下一次,也不知道她還有沒有勇氣去跟徐渭表達自己的情意。
迅速整理了一下衣裳之後,徐渭拉著王清意走到了馬路邊。
車都沒有停穩,何大業就從車裡跳了下來,跟徐渭一個勁的道歉,很快又一輛車開過來,是李琦,他把許家輝抓了過來。
丟下車之後,李琦對著許家輝劈頭蓋臉就是一通暴揍。
「嗶了狗的許家輝,把米國鬼子那一套玩到國內來了,臥槽你大爺的,要玩回去玩你媽咪去,別在這兒丟人現眼!」
何大業站在一邊抓住許家輝不停的罵。
打也打了,罵也罵了,氣也出了,徐渭問王清意,王清意擺擺手說算了,這才讓許家輝屁滾尿流的離開了這兒。
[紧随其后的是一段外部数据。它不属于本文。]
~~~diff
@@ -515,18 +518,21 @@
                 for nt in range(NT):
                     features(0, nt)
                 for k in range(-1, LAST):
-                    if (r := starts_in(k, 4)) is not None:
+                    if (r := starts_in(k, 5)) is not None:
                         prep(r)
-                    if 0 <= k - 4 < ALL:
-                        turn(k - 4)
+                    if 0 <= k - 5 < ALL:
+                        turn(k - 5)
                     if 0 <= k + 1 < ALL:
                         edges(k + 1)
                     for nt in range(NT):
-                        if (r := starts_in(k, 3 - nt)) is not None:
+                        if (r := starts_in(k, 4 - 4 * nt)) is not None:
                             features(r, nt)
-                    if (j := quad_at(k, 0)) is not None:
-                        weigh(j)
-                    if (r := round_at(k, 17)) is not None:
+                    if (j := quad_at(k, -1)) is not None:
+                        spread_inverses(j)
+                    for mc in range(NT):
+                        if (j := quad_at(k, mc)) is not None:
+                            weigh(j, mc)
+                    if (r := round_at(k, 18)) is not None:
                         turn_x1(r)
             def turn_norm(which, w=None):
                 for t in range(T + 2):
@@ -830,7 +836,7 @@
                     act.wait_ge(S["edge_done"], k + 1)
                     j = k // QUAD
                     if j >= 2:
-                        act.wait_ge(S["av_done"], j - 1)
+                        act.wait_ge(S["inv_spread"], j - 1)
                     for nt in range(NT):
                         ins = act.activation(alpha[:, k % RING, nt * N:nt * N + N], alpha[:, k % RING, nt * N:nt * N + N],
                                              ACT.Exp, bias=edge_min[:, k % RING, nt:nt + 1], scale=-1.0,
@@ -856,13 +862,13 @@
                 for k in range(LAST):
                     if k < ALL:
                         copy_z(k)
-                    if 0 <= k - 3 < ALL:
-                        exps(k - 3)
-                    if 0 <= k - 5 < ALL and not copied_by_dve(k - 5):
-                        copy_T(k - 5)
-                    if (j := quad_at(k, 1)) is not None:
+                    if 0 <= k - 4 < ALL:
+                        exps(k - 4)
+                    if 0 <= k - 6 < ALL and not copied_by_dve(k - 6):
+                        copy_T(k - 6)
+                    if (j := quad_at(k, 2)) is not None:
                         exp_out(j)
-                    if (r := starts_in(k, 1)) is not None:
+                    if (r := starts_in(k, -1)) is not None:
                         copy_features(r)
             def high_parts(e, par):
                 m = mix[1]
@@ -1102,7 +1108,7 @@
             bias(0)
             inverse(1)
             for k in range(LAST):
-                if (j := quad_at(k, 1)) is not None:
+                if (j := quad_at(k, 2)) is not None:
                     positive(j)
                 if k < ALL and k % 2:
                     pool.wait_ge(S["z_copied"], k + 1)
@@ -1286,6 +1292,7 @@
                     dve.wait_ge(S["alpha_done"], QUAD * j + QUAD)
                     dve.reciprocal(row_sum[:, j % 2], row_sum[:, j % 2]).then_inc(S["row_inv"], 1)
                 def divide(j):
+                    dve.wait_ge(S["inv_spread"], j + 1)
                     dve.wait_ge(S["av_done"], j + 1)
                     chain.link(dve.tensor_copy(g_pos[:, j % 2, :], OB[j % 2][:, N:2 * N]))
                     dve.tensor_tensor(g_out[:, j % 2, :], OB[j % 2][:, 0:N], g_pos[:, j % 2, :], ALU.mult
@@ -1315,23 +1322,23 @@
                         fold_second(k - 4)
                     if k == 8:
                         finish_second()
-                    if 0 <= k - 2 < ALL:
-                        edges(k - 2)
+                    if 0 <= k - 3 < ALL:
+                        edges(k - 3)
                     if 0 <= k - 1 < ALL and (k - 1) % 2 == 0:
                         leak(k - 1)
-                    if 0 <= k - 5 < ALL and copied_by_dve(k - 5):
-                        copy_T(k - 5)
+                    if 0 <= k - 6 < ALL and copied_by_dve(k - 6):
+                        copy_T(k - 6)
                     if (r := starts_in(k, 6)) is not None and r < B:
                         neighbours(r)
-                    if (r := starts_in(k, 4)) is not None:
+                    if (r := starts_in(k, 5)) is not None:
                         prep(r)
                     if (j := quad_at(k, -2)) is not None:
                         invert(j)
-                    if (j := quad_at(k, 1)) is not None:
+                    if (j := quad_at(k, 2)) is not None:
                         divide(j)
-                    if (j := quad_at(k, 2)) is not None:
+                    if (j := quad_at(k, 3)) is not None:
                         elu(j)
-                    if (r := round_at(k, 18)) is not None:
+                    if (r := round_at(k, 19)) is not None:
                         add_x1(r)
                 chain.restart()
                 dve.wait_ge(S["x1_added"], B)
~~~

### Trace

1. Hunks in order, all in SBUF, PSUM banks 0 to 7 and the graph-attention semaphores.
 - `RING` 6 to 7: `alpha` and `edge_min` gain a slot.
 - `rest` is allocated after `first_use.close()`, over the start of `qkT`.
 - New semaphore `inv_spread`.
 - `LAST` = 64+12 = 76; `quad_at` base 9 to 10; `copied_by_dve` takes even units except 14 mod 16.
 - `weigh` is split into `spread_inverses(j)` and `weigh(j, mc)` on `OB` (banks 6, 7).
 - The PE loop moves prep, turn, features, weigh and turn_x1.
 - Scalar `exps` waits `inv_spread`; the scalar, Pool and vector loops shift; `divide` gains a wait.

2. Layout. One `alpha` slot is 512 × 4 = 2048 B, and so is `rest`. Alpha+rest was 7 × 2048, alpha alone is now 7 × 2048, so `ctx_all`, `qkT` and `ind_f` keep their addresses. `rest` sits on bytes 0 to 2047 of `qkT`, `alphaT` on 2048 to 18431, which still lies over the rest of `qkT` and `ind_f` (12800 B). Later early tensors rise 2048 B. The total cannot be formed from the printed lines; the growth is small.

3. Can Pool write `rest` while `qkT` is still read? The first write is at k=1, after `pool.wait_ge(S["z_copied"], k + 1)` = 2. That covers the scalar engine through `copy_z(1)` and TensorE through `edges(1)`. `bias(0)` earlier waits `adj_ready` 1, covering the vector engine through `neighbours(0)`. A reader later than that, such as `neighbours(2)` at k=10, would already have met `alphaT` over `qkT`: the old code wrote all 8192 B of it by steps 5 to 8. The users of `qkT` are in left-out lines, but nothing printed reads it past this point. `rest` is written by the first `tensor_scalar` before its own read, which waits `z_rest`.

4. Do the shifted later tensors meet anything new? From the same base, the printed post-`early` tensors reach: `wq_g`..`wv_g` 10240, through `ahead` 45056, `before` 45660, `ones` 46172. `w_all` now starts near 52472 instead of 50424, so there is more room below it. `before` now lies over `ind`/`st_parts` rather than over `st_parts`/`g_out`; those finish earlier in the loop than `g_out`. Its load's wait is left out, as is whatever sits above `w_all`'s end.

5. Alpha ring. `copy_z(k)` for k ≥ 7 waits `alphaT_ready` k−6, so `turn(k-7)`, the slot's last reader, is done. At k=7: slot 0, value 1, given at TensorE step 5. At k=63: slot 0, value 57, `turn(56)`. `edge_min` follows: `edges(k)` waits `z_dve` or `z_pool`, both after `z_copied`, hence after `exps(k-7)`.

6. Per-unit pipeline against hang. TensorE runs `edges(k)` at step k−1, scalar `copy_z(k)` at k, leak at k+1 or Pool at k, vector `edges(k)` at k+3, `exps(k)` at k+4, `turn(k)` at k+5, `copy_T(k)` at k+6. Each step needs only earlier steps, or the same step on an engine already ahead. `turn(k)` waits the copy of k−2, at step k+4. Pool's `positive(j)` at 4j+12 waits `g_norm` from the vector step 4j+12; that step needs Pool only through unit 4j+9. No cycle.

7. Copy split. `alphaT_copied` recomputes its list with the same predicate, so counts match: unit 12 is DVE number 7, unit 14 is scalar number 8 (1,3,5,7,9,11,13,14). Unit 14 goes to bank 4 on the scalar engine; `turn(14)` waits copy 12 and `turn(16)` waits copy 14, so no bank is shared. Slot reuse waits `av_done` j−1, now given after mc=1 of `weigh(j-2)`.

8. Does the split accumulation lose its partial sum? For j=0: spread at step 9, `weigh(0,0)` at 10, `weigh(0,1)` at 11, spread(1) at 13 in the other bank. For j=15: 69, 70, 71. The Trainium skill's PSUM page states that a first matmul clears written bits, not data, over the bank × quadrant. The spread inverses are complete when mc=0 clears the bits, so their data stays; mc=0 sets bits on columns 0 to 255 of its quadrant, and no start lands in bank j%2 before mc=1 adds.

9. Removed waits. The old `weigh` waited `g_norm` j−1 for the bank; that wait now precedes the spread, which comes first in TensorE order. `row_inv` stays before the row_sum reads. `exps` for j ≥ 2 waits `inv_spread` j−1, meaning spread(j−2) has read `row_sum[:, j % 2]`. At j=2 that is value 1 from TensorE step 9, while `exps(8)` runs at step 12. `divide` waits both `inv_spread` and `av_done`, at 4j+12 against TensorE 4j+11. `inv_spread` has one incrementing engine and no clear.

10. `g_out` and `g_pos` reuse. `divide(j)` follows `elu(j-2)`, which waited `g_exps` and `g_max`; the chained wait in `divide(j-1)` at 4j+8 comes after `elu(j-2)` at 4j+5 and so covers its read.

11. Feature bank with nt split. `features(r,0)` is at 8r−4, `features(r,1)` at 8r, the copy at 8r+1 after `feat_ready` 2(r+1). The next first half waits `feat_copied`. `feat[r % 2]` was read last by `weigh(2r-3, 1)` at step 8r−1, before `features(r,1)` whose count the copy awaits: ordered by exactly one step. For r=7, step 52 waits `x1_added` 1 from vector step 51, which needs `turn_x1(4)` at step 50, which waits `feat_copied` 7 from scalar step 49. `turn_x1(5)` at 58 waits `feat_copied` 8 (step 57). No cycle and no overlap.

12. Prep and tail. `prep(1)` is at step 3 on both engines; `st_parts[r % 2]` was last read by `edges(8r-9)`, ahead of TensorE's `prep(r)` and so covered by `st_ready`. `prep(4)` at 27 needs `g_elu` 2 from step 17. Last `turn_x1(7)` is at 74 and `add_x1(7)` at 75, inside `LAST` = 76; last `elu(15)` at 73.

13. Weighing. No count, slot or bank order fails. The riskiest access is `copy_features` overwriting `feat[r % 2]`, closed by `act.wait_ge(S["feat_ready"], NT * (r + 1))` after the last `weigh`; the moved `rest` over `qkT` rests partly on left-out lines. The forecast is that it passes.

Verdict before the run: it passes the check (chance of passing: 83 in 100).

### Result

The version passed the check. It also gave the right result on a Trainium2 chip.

何大業這才對著徐渭說道:「徐老弟啊,是我糊塗了,下回我一定嚴格把關,堅決不再出這事兒。」
「算了,還有下回,人心隔肚皮呢,鬼知道這醫生到底靠譜不靠譜,還是我去給王老師瞧瞧吧!」徐渭擺擺手說道。
何大業連忙說是,又問道:「那我給你們開個房睡覺?」
王清意沒來由的臉又是一紅,徐渭也咳嗽了兩聲,踢了何大業一腳之後說道:「瞎說什麼,辛苦你們一趟,李琦送王清意回學校,你現在送我回芙蘭鄉吧。」
「成!」何大業沒問題,王清意就算是想留也沒有勇氣留下來,只能夠悻悻的上了李琦的車回了江南大學。
何大業當即載著徐渭回了芙蘭鄉。
晚上十二點,徐渭總算是回到了家裡,一連晚上經歷了三個女人,除了過手癮之外,小徐渭還沒有著落呢,這讓徐渭不踏實。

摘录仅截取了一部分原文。